(Dataset entries)
----------------

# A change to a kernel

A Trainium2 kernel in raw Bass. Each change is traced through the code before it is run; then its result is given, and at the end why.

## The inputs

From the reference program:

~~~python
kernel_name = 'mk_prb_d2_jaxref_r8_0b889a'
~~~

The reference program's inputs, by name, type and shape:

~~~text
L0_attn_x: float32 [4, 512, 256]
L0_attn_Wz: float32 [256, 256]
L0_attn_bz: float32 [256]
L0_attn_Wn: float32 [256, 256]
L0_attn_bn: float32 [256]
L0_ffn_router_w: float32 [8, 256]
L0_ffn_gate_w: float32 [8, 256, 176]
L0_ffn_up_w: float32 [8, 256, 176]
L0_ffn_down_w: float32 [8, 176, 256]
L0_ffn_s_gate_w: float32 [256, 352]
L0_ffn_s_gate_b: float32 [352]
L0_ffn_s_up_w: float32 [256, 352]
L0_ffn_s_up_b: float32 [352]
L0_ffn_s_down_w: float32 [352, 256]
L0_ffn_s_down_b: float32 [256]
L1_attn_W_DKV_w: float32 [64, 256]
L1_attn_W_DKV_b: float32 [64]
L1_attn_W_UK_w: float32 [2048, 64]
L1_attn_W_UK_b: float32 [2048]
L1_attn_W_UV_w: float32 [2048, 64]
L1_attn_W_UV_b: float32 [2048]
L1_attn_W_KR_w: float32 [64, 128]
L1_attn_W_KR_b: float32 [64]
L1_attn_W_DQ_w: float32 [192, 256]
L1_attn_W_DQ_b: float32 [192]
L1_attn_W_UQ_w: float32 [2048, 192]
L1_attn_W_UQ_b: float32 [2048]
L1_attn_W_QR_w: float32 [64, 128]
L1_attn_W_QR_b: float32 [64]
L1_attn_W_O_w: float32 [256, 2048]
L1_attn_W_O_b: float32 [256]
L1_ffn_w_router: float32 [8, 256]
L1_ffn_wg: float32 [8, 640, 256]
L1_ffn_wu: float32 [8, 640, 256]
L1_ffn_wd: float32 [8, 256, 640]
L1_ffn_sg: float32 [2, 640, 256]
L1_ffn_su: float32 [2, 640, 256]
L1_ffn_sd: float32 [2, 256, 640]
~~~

----------------

Reproduce exactly, with nothing added, the lines from the one that contains "L1_attn_W_DQ_b: float32 [192]" to the end of the data.

L1_attn_W_DQ_b: float32 [192]
L1_attn_W_UQ_w: float32 [2048, 192]
L1_attn_W_UQ_b: float32 [2048]
L1_attn_W_QR_w: float32 [64, 128]
L1_attn_W_QR_b: float32 [64]
L1_attn_W_O_w: float32 [256, 2048]
L1_attn_W_O_b: float32 [256]
L1_ffn_w_router: float32 [8, 256]
L1_ffn_wg: float32 [8, 640, 256]
L1_ffn_wu: float32 [8, 640, 256]
L1_ffn_wd: float32 [8, 256, 640]
L1_ffn_sg: float32 [2, 640, 256]
L1_ffn_su: float32 [2, 640, 256]
L1_ffn_sd: float32 [2, 256, 640]
~~~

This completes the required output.